The task:
For the data below, count the lines that have the string "runs" and state that number by itself.

Extracted data entries
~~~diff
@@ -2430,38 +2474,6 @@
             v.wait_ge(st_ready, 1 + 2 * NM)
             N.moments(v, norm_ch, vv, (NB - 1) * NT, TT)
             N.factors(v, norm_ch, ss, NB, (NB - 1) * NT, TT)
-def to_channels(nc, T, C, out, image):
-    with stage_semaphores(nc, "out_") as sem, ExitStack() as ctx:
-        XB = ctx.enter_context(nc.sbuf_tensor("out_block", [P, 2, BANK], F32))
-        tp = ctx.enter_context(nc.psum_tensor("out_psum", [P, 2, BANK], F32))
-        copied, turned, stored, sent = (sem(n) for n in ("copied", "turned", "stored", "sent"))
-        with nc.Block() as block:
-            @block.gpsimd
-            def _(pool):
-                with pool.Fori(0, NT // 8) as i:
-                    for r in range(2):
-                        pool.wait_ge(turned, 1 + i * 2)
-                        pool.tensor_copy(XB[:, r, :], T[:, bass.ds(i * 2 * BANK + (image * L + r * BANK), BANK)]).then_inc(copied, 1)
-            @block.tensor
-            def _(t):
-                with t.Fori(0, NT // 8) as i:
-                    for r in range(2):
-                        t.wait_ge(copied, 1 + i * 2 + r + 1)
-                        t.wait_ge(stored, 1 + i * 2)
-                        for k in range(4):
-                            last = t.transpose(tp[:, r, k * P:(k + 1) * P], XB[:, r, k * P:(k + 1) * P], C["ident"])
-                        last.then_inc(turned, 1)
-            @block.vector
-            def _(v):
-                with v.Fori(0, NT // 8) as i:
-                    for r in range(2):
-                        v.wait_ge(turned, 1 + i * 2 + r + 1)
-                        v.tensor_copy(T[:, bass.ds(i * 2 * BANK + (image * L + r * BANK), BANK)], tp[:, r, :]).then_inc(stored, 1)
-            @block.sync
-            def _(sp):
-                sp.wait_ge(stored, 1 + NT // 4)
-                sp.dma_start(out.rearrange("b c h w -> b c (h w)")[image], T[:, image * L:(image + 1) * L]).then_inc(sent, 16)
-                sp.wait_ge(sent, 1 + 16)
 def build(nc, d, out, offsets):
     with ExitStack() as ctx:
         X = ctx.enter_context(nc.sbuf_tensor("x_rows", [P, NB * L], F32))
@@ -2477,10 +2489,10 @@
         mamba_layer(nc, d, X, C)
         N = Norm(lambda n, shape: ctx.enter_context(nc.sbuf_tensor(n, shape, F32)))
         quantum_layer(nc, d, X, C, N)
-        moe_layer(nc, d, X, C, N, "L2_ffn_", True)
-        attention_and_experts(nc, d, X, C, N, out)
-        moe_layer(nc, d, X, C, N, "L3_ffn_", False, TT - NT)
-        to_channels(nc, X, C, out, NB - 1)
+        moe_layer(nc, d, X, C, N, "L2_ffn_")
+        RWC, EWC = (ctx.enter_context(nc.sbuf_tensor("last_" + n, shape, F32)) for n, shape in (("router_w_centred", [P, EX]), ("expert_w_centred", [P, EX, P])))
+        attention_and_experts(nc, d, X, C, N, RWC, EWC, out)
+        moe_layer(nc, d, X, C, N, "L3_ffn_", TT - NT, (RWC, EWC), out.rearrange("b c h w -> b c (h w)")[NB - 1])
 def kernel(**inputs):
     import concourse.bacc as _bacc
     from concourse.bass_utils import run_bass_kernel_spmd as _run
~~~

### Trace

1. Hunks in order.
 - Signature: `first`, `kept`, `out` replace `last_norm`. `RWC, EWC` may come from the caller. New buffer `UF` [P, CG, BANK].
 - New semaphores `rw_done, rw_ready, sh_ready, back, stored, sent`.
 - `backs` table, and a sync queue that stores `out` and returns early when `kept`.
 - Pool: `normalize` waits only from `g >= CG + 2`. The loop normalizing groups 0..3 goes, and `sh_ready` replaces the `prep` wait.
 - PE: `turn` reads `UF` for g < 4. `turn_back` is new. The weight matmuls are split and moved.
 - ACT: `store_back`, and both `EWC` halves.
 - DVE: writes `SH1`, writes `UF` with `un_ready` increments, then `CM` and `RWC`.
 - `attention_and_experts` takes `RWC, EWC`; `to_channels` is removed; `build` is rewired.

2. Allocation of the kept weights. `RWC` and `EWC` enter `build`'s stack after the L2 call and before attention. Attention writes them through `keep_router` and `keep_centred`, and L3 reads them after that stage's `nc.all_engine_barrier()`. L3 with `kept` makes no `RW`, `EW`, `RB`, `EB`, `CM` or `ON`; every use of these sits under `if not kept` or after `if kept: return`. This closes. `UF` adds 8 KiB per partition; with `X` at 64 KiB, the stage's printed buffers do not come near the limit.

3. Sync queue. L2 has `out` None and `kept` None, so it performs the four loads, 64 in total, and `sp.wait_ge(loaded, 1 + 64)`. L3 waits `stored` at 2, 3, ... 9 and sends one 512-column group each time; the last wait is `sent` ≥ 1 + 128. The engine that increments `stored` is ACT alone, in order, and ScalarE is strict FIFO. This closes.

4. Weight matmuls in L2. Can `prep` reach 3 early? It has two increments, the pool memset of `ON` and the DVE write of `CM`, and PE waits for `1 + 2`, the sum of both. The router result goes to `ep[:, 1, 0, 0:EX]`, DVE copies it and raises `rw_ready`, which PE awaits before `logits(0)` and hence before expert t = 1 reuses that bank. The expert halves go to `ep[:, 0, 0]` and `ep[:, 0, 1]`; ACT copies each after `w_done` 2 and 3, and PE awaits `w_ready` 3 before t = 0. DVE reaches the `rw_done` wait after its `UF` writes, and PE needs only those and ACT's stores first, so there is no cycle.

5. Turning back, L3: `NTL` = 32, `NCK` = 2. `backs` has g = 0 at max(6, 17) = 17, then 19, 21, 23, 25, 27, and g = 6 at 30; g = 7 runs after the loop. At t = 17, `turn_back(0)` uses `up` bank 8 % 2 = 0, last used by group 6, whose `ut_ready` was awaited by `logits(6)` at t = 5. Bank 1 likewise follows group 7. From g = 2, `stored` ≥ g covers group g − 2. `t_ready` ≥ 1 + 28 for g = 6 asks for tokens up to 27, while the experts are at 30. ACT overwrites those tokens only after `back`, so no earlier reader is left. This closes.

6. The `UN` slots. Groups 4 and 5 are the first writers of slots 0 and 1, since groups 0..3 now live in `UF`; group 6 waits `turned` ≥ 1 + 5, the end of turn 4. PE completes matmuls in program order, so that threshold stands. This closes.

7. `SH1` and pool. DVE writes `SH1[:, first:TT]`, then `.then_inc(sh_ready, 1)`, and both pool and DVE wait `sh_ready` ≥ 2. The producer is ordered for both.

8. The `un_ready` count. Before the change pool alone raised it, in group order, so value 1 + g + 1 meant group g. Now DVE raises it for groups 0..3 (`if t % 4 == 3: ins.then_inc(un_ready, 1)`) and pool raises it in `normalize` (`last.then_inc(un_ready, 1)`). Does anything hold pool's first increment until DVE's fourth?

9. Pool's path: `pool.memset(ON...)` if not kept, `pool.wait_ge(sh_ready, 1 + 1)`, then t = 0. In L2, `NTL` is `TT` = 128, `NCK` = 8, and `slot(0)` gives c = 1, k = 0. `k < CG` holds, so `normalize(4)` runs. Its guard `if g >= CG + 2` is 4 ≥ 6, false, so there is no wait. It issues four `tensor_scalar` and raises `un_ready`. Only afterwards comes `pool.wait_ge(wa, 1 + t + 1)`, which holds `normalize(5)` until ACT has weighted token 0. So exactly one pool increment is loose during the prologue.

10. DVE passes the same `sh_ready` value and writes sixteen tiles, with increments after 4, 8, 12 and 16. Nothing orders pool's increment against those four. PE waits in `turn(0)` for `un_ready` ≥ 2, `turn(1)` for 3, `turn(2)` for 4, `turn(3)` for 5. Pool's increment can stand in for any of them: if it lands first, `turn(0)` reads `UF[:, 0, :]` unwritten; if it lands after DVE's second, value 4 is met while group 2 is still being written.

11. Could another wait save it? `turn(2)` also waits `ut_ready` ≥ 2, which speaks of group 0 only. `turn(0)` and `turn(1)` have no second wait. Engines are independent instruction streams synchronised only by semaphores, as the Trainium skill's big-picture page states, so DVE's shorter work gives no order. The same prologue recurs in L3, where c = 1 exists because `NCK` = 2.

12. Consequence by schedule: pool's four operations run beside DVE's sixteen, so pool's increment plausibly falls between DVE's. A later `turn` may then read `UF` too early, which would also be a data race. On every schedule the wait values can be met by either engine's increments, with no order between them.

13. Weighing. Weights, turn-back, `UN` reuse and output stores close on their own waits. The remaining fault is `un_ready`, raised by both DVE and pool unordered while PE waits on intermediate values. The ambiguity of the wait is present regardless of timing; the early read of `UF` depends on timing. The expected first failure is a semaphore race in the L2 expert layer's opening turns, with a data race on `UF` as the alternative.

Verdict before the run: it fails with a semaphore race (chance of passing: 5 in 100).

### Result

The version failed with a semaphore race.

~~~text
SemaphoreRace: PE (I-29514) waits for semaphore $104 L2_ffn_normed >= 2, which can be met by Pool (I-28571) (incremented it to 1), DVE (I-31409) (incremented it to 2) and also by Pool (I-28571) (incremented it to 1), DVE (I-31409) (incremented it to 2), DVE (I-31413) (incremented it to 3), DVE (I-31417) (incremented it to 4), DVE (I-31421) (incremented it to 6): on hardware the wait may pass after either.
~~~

Response box:
2